Shown is a comparison with `--no-half` enabled.
![](https://cdn.discordapp.com/attachments/973151736946622467/1060445743707603035/comparison.png)
But which is FP16 and which is FP32?

### EMA
EMA data is stored to enable finetuning to stop and start as needed without losing momentum. Upload the original checkpoint output by the trainer if you want people to effectively use the EMA data.

After merging, the EMA no longer accurately reflects the UNET and will be a detriment to training.

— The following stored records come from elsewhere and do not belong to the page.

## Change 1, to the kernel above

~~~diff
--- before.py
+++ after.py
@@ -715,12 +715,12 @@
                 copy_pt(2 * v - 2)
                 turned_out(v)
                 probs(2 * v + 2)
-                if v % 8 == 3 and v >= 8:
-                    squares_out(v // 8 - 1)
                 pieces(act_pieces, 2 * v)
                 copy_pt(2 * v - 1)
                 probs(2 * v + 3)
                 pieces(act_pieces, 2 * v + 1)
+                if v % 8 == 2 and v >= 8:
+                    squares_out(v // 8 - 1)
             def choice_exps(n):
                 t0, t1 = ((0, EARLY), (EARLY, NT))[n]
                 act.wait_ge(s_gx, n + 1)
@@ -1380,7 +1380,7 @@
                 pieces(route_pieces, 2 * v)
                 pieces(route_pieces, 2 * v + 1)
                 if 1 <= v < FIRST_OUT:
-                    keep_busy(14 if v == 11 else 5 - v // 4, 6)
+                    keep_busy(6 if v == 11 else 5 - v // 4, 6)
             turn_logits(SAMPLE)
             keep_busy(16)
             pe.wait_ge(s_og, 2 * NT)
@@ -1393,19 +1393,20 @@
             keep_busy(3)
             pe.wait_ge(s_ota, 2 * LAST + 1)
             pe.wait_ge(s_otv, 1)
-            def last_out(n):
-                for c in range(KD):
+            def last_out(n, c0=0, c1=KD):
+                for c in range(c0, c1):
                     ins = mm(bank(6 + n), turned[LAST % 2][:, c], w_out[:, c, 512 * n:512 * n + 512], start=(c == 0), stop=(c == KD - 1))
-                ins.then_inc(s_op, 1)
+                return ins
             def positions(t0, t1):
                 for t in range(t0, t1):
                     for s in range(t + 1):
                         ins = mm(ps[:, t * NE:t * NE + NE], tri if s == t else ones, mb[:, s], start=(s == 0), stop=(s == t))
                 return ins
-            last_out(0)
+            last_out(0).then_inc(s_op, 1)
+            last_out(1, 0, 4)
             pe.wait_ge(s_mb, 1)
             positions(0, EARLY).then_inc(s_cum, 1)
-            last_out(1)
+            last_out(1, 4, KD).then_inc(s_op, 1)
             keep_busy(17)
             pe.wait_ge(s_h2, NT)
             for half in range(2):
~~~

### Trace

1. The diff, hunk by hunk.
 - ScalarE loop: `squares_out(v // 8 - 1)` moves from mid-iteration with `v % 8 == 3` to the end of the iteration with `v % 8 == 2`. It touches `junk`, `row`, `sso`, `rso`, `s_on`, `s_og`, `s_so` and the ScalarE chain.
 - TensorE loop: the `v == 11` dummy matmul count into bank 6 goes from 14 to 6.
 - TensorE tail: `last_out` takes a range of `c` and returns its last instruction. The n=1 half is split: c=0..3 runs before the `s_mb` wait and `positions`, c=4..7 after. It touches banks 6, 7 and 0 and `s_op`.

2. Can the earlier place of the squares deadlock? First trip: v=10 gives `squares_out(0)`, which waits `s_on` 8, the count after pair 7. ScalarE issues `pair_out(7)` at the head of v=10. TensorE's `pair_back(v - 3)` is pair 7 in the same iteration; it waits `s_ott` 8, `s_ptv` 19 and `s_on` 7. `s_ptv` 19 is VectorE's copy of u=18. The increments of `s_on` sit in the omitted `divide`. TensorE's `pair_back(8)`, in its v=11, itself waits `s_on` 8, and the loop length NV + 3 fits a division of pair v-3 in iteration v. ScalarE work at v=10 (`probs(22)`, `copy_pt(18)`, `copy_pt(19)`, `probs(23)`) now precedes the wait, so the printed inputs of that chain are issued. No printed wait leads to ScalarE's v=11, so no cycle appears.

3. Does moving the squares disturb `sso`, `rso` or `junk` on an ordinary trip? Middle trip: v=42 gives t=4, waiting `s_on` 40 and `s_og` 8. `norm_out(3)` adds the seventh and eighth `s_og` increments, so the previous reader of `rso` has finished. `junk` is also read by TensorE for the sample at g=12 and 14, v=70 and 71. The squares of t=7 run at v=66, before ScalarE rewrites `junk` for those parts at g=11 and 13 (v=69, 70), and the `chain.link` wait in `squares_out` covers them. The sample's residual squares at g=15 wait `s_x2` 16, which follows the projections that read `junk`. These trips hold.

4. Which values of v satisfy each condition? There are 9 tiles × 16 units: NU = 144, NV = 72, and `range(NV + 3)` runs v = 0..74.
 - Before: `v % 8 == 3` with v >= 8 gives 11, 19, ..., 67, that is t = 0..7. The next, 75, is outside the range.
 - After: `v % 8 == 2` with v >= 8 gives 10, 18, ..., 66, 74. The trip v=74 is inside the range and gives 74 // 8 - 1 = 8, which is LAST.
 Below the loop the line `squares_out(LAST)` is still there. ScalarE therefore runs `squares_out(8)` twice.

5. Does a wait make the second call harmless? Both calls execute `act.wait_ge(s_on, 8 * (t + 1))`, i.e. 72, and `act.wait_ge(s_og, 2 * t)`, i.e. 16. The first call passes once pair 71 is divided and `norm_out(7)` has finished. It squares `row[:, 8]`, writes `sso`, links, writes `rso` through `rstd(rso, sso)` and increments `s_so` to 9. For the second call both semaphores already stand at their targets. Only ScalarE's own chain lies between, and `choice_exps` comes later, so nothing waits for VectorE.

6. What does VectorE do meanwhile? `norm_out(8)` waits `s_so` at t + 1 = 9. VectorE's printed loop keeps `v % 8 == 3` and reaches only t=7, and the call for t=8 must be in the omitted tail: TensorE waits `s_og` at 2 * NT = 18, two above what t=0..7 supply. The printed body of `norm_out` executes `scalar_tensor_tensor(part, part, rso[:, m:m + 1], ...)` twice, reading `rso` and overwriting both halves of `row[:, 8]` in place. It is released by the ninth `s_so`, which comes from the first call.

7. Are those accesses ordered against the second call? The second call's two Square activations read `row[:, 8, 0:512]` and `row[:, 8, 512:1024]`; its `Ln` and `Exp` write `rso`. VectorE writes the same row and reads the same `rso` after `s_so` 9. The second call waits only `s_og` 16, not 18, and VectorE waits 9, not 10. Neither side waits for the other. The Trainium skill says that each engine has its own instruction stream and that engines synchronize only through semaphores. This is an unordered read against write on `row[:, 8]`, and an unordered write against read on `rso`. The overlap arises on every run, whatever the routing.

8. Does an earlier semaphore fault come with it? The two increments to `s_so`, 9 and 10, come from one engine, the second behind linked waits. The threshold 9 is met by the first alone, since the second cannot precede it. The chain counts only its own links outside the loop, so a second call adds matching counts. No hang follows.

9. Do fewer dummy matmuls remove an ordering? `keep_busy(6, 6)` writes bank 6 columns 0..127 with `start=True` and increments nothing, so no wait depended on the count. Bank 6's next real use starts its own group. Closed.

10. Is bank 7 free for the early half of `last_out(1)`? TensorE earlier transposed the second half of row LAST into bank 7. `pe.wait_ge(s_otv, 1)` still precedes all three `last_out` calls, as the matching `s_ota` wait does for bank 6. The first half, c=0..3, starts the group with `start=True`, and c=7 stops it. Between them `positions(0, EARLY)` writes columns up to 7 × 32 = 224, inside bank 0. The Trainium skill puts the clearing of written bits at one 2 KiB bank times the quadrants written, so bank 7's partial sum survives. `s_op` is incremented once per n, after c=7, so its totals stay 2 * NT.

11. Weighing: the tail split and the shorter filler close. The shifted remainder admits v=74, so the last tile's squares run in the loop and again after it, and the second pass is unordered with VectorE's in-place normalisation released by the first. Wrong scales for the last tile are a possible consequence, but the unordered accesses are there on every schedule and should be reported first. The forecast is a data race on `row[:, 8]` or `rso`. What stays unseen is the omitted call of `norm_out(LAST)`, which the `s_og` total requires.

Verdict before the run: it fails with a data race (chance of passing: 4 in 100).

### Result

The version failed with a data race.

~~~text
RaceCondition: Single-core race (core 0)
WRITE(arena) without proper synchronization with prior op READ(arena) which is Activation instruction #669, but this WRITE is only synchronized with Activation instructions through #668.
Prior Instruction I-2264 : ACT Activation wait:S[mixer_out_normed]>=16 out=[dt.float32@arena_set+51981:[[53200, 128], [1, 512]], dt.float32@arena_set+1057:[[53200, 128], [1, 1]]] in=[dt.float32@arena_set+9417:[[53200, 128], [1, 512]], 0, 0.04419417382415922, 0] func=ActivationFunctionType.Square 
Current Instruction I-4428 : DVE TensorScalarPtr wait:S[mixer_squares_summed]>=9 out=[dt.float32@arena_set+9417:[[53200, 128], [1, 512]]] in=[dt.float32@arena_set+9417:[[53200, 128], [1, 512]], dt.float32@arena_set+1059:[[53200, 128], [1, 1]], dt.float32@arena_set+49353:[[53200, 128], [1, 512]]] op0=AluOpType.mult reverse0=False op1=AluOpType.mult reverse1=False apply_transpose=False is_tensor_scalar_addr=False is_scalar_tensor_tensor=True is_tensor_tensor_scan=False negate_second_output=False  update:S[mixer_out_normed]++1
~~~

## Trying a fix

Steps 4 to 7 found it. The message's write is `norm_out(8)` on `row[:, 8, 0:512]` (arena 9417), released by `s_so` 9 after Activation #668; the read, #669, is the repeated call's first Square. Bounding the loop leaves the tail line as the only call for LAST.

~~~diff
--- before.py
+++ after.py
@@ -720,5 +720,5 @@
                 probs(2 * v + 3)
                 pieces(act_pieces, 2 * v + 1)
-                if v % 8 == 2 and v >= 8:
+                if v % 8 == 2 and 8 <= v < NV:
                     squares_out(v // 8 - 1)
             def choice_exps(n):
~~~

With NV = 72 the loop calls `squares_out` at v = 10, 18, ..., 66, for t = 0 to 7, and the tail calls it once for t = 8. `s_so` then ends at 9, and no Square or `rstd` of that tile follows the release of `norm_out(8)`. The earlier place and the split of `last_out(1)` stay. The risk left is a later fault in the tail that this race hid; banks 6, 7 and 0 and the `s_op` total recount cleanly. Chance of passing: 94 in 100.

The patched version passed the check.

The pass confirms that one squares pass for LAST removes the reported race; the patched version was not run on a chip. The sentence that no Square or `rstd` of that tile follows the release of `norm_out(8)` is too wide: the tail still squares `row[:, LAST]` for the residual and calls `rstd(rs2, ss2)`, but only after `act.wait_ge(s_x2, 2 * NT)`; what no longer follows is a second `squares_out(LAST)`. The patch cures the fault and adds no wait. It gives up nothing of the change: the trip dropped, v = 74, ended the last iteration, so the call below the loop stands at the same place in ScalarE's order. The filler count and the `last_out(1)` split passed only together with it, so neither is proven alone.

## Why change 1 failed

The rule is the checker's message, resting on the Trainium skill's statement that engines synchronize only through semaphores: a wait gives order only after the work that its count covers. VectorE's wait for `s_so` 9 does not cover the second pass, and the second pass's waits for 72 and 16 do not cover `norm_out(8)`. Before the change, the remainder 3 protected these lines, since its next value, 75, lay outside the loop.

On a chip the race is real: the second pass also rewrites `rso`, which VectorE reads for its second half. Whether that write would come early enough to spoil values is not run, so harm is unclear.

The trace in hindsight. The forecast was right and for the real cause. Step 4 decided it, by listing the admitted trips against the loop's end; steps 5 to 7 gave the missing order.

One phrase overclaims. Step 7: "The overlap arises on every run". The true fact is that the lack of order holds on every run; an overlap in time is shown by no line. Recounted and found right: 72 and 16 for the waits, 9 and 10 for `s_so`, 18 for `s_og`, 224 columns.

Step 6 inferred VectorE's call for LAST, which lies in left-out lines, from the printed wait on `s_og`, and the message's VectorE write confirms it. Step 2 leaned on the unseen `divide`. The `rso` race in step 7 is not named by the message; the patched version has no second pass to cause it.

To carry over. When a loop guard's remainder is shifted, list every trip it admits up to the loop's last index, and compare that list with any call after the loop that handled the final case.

The EMA data is itself an independant and functional UNET. You can export the `UNET-v1-EMA` component to extract the EMA unet, then replace the regular UNET with it. For example the EMA UNET vs normal UNET in AnythingV3.
![](https://cdn.discordapp.com/attachments/973151736946622467/1060767681692827718/ema.png)

### CLIP
During merging a CLIP key called `embeddings.position_ids` is sometimes broken. This is an int64 tensor that has the values from 0 to 76, merging will convert these to float and introduce errors. For example in AnythingV3 the value `76` has become `75.9975`, which is cast back to int64 when loaded by the webui, resulting in `75`. The option `Fix broken CLIP position IDs` (in settings) will fix this tensor, which changes the model output slightly (perhaps for the worse). Fixed vs Broken.
![](https://cdn.discordapp.com/attachments/973151736946622467/1060777823624765470/clip_fix.png)

### VAE
The UNET somehow takes to merging quite well, but thats not the case for the VAE. Any merge between different VAE's will result in something broken.
This is why the VAE in the AnythingV3 checkpoint produces horrible outputs, and why people have resorted to distributing and loading the VAE seperatly. 

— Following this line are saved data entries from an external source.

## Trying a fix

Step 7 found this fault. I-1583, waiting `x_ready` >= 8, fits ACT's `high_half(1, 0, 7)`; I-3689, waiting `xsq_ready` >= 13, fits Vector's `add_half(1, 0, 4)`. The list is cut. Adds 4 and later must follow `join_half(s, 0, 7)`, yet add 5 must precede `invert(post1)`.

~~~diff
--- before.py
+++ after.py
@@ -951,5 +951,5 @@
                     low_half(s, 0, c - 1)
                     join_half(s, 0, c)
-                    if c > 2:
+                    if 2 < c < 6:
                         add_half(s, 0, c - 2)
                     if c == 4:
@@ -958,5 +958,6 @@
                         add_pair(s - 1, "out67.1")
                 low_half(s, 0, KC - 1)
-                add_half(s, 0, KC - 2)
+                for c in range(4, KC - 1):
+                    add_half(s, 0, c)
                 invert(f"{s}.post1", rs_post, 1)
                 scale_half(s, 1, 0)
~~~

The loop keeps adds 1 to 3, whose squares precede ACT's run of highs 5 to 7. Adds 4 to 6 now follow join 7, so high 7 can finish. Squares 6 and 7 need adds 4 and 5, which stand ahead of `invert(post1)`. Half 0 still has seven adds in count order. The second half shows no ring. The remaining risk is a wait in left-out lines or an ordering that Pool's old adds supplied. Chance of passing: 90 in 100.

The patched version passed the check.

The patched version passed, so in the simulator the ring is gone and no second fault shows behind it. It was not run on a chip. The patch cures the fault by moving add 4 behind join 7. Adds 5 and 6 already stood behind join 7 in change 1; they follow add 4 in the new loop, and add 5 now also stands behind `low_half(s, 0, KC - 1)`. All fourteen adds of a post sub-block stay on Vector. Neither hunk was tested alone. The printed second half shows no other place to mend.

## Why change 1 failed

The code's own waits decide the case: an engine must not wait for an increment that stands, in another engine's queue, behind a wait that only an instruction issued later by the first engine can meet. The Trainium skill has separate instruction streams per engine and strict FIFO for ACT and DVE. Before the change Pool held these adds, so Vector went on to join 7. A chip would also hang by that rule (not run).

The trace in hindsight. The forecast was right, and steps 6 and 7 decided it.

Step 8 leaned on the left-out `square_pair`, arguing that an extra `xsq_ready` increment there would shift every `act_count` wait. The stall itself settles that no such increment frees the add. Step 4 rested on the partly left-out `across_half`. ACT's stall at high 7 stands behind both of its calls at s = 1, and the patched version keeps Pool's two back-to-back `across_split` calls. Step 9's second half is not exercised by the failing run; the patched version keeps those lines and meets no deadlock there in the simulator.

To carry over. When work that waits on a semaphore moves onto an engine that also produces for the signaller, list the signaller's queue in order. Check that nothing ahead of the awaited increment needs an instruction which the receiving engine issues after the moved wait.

But replacing the VAE is not a perfect solution. UNETs operate inside the latent space produced by the VAE. We dont know the effect merging has on the latent space the UNET is expecting, theres no reason it would interpolate with the weights. Luckily VAEs produce very similar latent spaces (by design), so in practice using one of the original VAEs will do a decent job.

The effect of merging on CLIP is currently unknown to me, but evidentily its not so devistating.